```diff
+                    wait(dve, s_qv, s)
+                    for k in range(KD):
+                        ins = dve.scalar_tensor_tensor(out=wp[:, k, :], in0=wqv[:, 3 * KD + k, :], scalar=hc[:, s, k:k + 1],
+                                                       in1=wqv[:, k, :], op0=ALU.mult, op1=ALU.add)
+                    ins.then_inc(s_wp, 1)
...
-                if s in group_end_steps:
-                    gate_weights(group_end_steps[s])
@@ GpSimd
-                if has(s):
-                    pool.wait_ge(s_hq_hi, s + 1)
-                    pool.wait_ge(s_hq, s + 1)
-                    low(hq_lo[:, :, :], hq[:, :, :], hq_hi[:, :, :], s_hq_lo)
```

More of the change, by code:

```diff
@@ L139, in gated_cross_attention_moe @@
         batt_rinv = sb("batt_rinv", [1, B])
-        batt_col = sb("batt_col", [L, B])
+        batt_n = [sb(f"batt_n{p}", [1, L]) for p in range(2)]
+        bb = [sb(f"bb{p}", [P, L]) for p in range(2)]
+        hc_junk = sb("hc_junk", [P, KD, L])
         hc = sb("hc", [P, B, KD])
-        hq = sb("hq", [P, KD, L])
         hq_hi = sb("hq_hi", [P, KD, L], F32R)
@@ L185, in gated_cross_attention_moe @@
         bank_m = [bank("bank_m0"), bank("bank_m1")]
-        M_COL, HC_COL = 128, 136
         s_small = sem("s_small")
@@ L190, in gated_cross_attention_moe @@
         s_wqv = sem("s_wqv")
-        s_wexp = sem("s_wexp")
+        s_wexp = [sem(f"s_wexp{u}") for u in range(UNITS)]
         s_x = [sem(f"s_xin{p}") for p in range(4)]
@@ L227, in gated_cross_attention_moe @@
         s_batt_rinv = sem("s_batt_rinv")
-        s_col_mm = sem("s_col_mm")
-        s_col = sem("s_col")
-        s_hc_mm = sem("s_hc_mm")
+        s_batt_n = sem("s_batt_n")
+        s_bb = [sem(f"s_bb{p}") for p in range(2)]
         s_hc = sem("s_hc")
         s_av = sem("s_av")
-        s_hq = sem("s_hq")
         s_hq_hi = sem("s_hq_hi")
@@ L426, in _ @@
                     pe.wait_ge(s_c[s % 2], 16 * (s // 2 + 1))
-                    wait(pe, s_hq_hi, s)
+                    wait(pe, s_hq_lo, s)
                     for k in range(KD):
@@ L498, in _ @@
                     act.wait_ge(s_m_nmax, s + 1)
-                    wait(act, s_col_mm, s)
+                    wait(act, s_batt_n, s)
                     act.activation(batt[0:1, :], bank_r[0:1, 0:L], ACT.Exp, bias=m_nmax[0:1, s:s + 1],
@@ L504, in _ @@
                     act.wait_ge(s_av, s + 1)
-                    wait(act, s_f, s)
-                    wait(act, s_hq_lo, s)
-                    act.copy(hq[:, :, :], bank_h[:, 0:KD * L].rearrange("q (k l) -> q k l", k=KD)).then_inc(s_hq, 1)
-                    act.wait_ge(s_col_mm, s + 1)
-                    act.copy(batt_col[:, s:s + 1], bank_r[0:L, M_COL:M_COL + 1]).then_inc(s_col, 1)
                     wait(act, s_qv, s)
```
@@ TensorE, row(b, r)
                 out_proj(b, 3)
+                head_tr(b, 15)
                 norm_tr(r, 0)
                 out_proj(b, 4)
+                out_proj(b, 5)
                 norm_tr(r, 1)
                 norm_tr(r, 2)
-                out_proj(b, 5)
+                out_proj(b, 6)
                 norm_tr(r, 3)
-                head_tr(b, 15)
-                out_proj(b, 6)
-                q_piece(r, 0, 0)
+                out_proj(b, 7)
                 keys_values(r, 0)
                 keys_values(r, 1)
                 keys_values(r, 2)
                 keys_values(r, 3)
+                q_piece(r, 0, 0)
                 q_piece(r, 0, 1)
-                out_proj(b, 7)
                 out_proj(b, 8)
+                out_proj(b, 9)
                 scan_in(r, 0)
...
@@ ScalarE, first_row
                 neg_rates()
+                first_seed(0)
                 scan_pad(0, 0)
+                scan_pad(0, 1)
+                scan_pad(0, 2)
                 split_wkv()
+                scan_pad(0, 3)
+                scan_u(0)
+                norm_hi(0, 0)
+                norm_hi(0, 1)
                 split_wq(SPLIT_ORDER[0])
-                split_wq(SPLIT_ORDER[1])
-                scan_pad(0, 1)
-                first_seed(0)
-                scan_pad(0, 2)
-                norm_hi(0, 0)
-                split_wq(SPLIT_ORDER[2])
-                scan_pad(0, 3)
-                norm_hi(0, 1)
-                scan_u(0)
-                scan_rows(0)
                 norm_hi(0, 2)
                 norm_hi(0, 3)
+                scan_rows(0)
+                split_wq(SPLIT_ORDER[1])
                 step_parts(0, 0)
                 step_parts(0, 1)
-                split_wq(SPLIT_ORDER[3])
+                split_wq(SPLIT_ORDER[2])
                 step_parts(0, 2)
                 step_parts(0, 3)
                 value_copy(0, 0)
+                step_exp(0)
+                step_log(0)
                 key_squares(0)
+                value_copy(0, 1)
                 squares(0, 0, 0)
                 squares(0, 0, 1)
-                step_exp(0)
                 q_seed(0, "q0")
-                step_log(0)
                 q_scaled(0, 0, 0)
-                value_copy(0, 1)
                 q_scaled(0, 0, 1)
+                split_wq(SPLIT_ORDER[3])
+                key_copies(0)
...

======

Exercise |
Every record above should be output exactly.

Result for this exercise |
```diff
+                    wait(dve, s_qv, s)
+                    for k in range(KD):
+                        ins = dve.scalar_tensor_tensor(out=wp[:, k, :], in0=wqv[:, 3 * KD + k, :], scalar=hc[:, s, k:k + 1],
+                                                       in1=wqv[:, k, :], op0=ALU.mult, op1=ALU.add)
+                    ins.then_inc(s_wp, 1)
...
-                if s in group_end_steps:
-                    gate_weights(group_end_steps[s])
@@ GpSimd
-                if has(s):
-                    pool.wait_ge(s_hq_hi, s + 1)
-                    pool.wait_ge(s_hq, s + 1)
-                    low(hq_lo[:, :, :], hq[:, :, :], hq_hi[:, :, :], s_hq_lo)
```

More of the change, by code:

```diff
@@ L139, in gated_cross_attention_moe @@
         batt_rinv = sb("batt_rinv", [1, B])
-        batt_col = sb("batt_col", [L, B])
+        batt_n = [sb(f"batt_n{p}", [1, L]) for p in range(2)]
+        bb = [sb(f"bb{p}", [P, L]) for p in range(2)]
+        hc_junk = sb("hc_junk", [P, KD, L])
         hc = sb("hc", [P, B, KD])
-        hq = sb("hq", [P, KD, L])
         hq_hi = sb("hq_hi", [P, KD, L], F32R)
@@ L185, in gated_cross_attention_moe @@
         bank_m = [bank("bank_m0"), bank("bank_m1")]
-        M_COL, HC_COL = 128, 136
         s_small = sem("s_small")
@@ L190, in gated_cross_attention_moe @@
         s_wqv = sem("s_wqv")
-        s_wexp = sem("s_wexp")
+        s_wexp = [sem(f"s_wexp{u}") for u in range(UNITS)]
         s_x = [sem(f"s_xin{p}") for p in range(4)]
@@ L227, in gated_cross_attention_moe @@
         s_batt_rinv = sem("s_batt_rinv")
-        s_col_mm = sem("s_col_mm")
-        s_col = sem("s_col")
-        s_hc_mm = sem("s_hc_mm")
+        s_batt_n = sem("s_batt_n")
+        s_bb = [sem(f"s_bb{p}") for p in range(2)]
         s_hc = sem("s_hc")
         s_av = sem("s_av")
-        s_hq = sem("s_hq")
         s_hq_hi = sem("s_hq_hi")
@@ L426, in _ @@
                     pe.wait_ge(s_c[s % 2], 16 * (s // 2 + 1))
-                    wait(pe, s_hq_hi, s)
+                    wait(pe, s_hq_lo, s)
                     for k in range(KD):
@@ L498, in _ @@
                     act.wait_ge(s_m_nmax, s + 1)
-                    wait(act, s_col_mm, s)
+                    wait(act, s_batt_n, s)
                     act.activation(batt[0:1, :], bank_r[0:1, 0:L], ACT.Exp, bias=m_nmax[0:1, s:s + 1],
@@ L504, in _ @@
                     act.wait_ge(s_av, s + 1)
-                    wait(act, s_f, s)
-                    wait(act, s_hq_lo, s)
-                    act.copy(hq[:, :, :], bank_h[:, 0:KD * L].rearrange("q (k l) -> q k l", k=KD)).then_inc(s_hq, 1)
-                    act.wait_ge(s_col_mm, s + 1)
-                    act.copy(batt_col[:, s:s + 1], bank_r[0:L, M_COL:M_COL + 1]).then_inc(s_col, 1)
                     wait(act, s_qv, s)
```
@@ TensorE, row(b, r)
                 out_proj(b, 3)
+                head_tr(b, 15)
                 norm_tr(r, 0)
                 out_proj(b, 4)
+                out_proj(b, 5)
                 norm_tr(r, 1)
                 norm_tr(r, 2)
-                out_proj(b, 5)
+                out_proj(b, 6)
                 norm_tr(r, 3)
-                head_tr(b, 15)
-                out_proj(b, 6)
-                q_piece(r, 0, 0)
+                out_proj(b, 7)
                 keys_values(r, 0)
                 keys_values(r, 1)
                 keys_values(r, 2)
                 keys_values(r, 3)
+                q_piece(r, 0, 0)
                 q_piece(r, 0, 1)
-                out_proj(b, 7)
                 out_proj(b, 8)
+                out_proj(b, 9)
                 scan_in(r, 0)
...
@@ ScalarE, first_row
                 neg_rates()
+                first_seed(0)
                 scan_pad(0, 0)
+                scan_pad(0, 1)
+                scan_pad(0, 2)
                 split_wkv()
+                scan_pad(0, 3)
+                scan_u(0)
+                norm_hi(0, 0)
+                norm_hi(0, 1)
                 split_wq(SPLIT_ORDER[0])
-                split_wq(SPLIT_ORDER[1])
-                scan_pad(0, 1)
-                first_seed(0)
-                scan_pad(0, 2)
-                norm_hi(0, 0)
-                split_wq(SPLIT_ORDER[2])
-                scan_pad(0, 3)
-                norm_hi(0, 1)
-                scan_u(0)
-                scan_rows(0)
                 norm_hi(0, 2)
                 norm_hi(0, 3)
+                scan_rows(0)
+                split_wq(SPLIT_ORDER[1])
                 step_parts(0, 0)
                 step_parts(0, 1)
-                split_wq(SPLIT_ORDER[3])
+                split_wq(SPLIT_ORDER[2])
                 step_parts(0, 2)
                 step_parts(0, 3)
                 value_copy(0, 0)
+                step_exp(0)
+                step_log(0)
                 key_squares(0)
+                value_copy(0, 1)
                 squares(0, 0, 0)
                 squares(0, 0, 1)
-                step_exp(0)
                 q_seed(0, "q0")
-                step_log(0)
                 q_scaled(0, 0, 0)
-                value_copy(0, 1)
                 q_scaled(0, 0, 1)
+                split_wq(SPLIT_ORDER[3])
+                key_copies(0)
...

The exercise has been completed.